Since the economy needs all the jobs it can get these days I won’t take my latest observation to the CEO’s of Target, Wal-MArt, or (insert favorite grocery store here). Why do we have an army of people dedicated to the collection, organizing and returning of shopping carts? I was at a large Wal-MArt the other day and there were carts everywhere. Up on curbs, piled high in the parking spaces…everywhere. This may be becoming an overused phrase in this blog, but I wonder why we don’t do things the way they do in Europe? Maybe there are places that do things differently in the states somewhere, but I’ve never seen it.
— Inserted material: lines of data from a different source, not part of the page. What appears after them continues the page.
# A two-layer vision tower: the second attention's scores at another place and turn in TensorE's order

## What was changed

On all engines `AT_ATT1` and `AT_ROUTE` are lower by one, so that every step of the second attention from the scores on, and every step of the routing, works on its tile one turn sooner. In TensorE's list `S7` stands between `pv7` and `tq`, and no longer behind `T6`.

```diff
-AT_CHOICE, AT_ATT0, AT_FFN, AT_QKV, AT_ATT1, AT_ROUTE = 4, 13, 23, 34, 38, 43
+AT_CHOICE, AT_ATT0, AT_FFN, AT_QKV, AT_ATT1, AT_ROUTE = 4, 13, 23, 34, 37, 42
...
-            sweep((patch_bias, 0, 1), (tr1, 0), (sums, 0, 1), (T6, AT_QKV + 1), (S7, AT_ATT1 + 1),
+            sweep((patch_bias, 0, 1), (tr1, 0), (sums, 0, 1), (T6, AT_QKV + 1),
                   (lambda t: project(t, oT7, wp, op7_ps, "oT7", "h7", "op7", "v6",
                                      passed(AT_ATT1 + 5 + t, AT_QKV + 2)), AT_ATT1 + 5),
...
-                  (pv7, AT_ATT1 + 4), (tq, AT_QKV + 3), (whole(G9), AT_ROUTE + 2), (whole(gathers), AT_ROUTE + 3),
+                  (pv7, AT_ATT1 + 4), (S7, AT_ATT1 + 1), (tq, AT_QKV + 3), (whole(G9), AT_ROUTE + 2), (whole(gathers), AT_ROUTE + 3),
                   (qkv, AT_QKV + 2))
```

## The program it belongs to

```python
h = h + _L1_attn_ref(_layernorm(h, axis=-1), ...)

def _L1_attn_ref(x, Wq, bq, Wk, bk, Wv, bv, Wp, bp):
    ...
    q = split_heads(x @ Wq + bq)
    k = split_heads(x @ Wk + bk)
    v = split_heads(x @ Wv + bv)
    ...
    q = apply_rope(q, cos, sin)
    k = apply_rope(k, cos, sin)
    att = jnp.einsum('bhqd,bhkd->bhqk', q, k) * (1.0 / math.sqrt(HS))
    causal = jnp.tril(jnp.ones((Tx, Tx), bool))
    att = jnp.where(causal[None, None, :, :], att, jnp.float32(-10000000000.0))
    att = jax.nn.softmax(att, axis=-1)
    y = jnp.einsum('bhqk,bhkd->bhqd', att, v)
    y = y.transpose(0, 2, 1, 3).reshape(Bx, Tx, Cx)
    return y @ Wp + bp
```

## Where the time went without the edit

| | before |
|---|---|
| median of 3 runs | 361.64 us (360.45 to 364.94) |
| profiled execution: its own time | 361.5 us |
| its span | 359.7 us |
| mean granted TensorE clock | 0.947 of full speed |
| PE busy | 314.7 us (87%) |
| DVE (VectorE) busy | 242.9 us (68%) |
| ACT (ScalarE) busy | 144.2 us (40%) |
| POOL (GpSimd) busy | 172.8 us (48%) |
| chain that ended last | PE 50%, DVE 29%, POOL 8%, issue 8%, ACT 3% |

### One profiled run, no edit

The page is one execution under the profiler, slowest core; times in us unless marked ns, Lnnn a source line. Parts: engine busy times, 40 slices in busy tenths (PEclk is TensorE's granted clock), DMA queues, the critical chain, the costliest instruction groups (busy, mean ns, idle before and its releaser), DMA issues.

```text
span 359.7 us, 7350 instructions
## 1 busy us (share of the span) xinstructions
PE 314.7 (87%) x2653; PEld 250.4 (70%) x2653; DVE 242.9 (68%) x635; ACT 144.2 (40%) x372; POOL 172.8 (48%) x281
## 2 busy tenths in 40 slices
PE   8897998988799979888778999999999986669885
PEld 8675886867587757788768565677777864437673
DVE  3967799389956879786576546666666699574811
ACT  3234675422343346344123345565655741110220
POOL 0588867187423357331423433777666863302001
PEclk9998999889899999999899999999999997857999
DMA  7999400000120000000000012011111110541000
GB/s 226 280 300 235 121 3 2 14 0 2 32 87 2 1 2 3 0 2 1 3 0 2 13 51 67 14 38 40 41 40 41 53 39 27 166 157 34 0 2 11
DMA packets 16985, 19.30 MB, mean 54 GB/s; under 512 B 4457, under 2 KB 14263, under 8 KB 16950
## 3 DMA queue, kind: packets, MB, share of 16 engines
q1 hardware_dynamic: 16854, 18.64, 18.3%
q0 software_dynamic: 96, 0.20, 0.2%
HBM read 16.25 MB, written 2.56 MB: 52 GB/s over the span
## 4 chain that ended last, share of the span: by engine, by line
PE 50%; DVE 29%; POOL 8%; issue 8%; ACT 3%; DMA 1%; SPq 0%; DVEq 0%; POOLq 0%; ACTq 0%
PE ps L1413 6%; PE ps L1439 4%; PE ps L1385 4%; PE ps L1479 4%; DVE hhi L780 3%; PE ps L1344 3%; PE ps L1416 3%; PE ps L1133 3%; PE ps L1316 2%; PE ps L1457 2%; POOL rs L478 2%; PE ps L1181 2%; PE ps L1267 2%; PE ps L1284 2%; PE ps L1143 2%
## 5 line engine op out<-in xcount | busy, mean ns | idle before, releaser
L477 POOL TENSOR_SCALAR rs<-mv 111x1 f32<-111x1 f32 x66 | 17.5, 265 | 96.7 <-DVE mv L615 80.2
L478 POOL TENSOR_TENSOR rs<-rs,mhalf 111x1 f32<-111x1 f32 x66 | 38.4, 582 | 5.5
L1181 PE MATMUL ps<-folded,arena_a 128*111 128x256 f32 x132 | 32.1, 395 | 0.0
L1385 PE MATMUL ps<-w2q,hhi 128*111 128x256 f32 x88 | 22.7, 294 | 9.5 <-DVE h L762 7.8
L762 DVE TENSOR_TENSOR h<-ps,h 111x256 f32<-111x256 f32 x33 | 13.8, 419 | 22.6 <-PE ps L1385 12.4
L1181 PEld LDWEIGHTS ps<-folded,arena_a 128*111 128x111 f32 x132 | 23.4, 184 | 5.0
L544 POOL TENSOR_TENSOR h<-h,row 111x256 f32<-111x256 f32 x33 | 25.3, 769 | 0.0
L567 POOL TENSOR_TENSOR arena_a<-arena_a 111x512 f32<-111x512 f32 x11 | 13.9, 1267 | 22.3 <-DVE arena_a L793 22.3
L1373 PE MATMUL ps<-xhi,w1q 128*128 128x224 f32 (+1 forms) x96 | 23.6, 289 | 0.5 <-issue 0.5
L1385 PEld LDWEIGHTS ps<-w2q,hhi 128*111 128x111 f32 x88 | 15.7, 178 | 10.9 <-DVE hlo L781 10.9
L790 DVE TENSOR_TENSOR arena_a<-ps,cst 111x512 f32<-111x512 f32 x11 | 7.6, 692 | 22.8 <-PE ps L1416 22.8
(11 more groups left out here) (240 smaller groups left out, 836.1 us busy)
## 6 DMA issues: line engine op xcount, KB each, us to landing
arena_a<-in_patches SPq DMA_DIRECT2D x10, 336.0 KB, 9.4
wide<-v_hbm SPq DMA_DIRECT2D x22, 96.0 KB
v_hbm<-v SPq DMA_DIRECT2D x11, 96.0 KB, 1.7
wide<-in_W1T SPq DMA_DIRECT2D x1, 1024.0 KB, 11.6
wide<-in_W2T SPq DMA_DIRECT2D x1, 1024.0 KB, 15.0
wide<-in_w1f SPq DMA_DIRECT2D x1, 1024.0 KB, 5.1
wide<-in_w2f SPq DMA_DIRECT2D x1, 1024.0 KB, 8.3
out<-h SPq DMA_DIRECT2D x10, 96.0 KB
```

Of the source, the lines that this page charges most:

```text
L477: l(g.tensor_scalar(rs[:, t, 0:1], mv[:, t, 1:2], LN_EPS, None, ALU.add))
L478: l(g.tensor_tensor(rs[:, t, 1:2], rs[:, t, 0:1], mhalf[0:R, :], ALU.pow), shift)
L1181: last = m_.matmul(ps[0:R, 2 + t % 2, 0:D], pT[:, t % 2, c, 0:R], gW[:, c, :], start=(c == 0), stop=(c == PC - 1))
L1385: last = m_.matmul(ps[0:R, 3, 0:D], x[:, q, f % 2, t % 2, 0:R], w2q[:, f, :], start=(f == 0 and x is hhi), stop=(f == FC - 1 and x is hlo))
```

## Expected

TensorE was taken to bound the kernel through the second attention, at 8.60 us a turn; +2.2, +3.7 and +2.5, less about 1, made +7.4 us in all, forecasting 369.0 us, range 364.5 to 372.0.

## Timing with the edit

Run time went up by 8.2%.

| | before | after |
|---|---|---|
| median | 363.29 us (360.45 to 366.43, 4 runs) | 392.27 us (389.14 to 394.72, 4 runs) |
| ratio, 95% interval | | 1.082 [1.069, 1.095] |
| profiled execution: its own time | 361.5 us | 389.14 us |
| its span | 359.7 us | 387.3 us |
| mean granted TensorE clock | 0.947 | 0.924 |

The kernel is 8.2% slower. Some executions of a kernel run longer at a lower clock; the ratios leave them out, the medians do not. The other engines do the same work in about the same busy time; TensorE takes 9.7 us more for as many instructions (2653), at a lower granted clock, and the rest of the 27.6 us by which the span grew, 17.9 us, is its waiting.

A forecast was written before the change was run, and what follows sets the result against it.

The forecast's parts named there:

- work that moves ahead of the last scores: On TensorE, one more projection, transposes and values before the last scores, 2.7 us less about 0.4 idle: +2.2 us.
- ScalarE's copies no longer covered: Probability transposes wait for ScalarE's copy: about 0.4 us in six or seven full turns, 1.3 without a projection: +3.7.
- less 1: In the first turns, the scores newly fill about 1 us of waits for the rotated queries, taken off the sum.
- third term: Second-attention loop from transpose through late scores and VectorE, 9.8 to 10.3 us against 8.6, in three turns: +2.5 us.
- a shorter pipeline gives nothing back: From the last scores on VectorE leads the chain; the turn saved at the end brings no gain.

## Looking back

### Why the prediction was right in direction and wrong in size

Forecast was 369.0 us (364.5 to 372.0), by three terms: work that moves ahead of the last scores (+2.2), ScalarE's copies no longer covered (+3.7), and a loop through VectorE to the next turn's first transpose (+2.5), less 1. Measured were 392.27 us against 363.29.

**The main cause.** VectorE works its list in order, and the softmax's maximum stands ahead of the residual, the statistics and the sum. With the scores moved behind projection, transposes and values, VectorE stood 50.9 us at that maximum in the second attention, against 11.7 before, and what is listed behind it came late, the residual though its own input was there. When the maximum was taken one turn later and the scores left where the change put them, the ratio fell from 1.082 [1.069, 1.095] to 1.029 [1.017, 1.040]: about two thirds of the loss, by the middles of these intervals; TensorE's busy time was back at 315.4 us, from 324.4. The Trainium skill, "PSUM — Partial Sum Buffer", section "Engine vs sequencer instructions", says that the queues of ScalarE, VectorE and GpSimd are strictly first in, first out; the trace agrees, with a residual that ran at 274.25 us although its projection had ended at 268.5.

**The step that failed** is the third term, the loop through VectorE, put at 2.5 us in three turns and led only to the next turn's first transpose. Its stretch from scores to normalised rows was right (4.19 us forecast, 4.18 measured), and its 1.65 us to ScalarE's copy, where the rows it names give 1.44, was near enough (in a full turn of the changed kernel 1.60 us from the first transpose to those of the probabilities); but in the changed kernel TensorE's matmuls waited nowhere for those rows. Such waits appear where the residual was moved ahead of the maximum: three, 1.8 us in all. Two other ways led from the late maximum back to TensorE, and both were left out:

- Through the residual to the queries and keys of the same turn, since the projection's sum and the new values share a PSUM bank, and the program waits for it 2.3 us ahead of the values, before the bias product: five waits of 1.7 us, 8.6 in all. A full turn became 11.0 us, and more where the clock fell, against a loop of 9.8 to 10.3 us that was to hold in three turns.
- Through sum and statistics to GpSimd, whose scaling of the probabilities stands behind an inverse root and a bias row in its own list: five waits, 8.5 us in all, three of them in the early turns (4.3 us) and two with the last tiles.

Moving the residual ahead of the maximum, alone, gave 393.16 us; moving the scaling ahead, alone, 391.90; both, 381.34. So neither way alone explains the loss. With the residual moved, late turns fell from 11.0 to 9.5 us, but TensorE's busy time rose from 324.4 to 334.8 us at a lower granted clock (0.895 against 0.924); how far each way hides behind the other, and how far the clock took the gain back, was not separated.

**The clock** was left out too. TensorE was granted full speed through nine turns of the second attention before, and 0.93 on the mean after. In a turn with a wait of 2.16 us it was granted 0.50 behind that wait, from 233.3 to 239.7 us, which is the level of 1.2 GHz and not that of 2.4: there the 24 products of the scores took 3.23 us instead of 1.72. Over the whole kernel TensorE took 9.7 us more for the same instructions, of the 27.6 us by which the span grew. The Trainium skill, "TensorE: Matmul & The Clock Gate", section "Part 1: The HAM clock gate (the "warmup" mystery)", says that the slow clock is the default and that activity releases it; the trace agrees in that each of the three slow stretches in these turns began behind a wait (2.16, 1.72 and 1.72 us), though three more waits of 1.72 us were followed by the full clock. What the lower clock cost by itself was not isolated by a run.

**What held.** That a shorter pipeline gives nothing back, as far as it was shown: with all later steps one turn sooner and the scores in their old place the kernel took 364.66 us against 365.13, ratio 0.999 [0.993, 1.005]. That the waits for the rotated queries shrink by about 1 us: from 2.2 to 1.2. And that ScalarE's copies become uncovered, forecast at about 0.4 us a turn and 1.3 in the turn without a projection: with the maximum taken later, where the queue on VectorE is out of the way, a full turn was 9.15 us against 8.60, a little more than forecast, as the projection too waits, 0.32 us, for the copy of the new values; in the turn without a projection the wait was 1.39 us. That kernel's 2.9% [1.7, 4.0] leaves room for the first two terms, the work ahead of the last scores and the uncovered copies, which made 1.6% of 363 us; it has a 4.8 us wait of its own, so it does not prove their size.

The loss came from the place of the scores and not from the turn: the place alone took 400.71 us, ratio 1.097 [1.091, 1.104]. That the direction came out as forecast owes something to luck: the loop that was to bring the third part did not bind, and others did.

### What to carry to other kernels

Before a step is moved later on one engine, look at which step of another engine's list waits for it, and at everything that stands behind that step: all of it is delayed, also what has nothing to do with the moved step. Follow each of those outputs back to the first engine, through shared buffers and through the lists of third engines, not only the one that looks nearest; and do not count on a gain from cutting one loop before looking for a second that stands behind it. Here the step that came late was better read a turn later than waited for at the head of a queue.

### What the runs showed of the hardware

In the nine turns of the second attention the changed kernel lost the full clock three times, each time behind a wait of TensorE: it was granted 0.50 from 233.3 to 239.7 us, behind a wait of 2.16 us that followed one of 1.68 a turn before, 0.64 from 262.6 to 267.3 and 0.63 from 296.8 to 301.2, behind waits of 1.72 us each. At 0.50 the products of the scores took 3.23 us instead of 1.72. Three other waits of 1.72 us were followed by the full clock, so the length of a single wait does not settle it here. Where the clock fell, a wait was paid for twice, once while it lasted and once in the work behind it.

The concept is simple. All the carts require a coin to use and you get the coin back when you return the cart to the line of other carts. Here is a picture:
The only downfall I see to this here is that our coin of choice would probably be a quarter. In most places in Europe it was a Euro. (Dollar’ish) I think a lot of Americans would decide to leave the quarter behind for the laziness of not taking the cart back. I also think that a clever person would know this and make a pretty good chunk of change in a large parking lot chasing those lazy Americans quarters for them. I guess it would achieve the same goal. Some of the grocery stores even would give you a slug coin with their logo on it to carry around with you so you would always have “the coin” Just trying to help America.
I'm betting Aldi has those carts... And they have them at all the major grocery stores in Canada too...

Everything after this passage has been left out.